5. The question recommendation method of claim 1, wherein said separately calculating the similarity between the target field and each of the other fields in the field data table except the target field comprises:

searching all historical question sentences of the user who inputs the first question sentence;

constructing a co-occurrence matrix according to the historical question sentences, wherein the co-occurrence matrix records the times of the common occurrence of any two fields in the field data table in the same historical question sentences of the user;

and calculating the similarity between the target field and each other field according to the co-occurrence matrix.

6. The question recommendation method of claim 5, wherein said calculating a similarity between the target field and the respective other fields according to the co-occurrence matrix comprises:

extracting field vectors of the target fields and field vectors of each other field from the co-occurrence matrix respectively, wherein each element of the field vectors is the times of the common occurrence of the corresponding field and each field in the field data table in the same historical question sentence of the user;

and respectively calculating cosine similarity between the field vector of the target field and the field vectors of each other field to obtain the similarity between the target field and each other field.

7. The question recommendation method according to claim 5 or 6, after constructing a co-occurrence matrix from the historical question sentences, further comprising:

determining a field with the most times which appears in the same historical question sentence of the user together with the target field in the field data table according to the co-occurrence matrix;

and selecting the field with the most times, and replacing the target field in the first question sentence to obtain a recommended third question sentence.

8. A question recommendation apparatus based on field similarity calculation, comprising:

the question acquisition module is used for acquiring an input first question sentence;

the word segmentation module is used for carrying out word segmentation on the first question sentence and extracting each field contained in the first question sentence;

the field comparison module is used for comparing each field with fields in a field data table which is constructed in advance one by one, finding out the same fields of each field and the field data table and determining the same fields as target fields;

the field similarity calculation module is used for calculating the similarity between the target field and each other field except the target field in the field data table;

and the question recommending module is used for selecting the field with the highest similarity in the other fields, and replacing the target field in the first question sentence to obtain a recommended second question sentence.

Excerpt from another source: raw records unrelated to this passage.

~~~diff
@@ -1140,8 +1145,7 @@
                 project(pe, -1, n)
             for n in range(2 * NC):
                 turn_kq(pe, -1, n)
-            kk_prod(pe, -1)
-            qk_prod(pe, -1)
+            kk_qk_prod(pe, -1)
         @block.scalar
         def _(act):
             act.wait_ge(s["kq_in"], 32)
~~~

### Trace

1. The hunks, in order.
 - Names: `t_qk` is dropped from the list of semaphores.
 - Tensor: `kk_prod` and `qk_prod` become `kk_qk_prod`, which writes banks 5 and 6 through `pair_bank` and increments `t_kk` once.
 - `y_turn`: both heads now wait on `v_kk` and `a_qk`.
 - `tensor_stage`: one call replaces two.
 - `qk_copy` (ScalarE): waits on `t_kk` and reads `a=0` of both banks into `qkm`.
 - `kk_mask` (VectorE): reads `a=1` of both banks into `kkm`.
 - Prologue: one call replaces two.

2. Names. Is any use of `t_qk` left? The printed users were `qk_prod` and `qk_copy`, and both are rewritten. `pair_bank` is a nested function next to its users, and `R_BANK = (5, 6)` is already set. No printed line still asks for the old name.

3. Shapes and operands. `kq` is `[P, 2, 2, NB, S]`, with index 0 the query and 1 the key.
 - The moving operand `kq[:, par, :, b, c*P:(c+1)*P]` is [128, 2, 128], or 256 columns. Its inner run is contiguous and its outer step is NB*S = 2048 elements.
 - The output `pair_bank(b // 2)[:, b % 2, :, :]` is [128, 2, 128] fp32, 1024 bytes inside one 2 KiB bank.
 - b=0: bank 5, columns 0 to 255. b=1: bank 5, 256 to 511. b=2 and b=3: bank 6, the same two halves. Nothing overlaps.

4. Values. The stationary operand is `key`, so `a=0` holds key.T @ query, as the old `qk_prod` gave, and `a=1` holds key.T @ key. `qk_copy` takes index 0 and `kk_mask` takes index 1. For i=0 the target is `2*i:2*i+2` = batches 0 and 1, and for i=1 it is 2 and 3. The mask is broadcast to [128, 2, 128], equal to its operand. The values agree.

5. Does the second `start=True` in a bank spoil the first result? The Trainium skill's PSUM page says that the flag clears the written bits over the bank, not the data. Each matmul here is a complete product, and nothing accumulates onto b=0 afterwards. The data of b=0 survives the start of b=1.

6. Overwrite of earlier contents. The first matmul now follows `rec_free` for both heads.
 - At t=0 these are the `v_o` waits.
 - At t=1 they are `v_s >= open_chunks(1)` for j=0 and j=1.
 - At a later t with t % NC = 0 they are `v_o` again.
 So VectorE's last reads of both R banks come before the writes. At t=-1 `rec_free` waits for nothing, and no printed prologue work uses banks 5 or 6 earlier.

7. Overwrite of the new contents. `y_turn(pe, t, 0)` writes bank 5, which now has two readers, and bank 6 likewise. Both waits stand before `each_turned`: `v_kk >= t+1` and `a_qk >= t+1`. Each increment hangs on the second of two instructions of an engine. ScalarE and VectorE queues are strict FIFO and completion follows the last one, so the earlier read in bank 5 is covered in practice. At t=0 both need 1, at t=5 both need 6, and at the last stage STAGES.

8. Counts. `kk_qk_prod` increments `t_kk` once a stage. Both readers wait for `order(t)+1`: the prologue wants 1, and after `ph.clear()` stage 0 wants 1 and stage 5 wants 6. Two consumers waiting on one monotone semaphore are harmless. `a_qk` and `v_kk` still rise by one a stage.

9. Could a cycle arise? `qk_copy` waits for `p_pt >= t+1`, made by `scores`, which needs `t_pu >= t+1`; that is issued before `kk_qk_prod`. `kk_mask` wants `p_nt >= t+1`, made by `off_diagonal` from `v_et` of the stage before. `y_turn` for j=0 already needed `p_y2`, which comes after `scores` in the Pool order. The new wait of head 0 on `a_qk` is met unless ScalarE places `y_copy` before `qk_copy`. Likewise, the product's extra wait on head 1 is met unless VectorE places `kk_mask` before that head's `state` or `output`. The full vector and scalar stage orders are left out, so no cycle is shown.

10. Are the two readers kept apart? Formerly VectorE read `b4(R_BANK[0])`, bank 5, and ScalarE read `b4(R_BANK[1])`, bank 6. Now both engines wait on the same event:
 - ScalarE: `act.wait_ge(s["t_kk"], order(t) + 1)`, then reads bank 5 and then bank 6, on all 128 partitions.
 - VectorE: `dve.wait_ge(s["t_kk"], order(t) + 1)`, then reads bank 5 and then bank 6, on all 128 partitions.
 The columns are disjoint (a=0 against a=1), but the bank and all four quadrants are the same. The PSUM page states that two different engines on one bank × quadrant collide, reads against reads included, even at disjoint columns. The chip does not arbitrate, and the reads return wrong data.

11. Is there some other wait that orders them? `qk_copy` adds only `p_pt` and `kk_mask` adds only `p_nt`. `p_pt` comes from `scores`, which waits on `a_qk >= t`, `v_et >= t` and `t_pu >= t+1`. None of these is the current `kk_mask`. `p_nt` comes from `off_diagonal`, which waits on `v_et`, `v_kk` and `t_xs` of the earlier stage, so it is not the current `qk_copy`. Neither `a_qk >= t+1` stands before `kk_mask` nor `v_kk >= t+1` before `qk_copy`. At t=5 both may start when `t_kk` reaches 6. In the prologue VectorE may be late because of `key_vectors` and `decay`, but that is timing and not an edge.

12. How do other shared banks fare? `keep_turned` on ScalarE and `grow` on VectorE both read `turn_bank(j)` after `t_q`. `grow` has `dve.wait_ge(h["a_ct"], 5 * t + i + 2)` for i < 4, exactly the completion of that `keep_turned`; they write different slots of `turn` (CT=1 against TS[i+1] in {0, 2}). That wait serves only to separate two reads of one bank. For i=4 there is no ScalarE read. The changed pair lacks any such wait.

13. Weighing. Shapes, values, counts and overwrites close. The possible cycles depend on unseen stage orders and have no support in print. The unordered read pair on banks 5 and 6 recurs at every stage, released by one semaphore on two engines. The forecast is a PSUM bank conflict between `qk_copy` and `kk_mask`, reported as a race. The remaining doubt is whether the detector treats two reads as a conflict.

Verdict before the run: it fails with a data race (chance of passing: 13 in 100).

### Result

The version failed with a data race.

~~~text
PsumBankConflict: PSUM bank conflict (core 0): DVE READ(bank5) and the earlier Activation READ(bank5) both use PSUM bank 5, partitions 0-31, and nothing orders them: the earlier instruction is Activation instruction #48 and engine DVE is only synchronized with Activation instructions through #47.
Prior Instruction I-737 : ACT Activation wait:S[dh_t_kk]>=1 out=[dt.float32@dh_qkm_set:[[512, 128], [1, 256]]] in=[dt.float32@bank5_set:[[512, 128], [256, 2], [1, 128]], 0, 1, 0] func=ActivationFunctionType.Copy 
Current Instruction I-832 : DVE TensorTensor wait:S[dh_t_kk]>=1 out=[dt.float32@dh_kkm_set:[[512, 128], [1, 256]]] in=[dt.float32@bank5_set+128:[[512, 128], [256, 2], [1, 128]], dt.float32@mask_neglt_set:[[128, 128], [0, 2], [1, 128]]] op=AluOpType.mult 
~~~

9. A computer-readable storage medium, in which a computer program is stored which, when being executed by a processor, carries out the steps of the question recommendation method as claimed in any one of claims 1 to 7.

10. A server comprising a memory, a processor and a computer program stored in the memory and executable on the processor, characterized in that the processor implements the steps of the problem recommendation method according to any one of claims 1 to 7 when executing the computer program.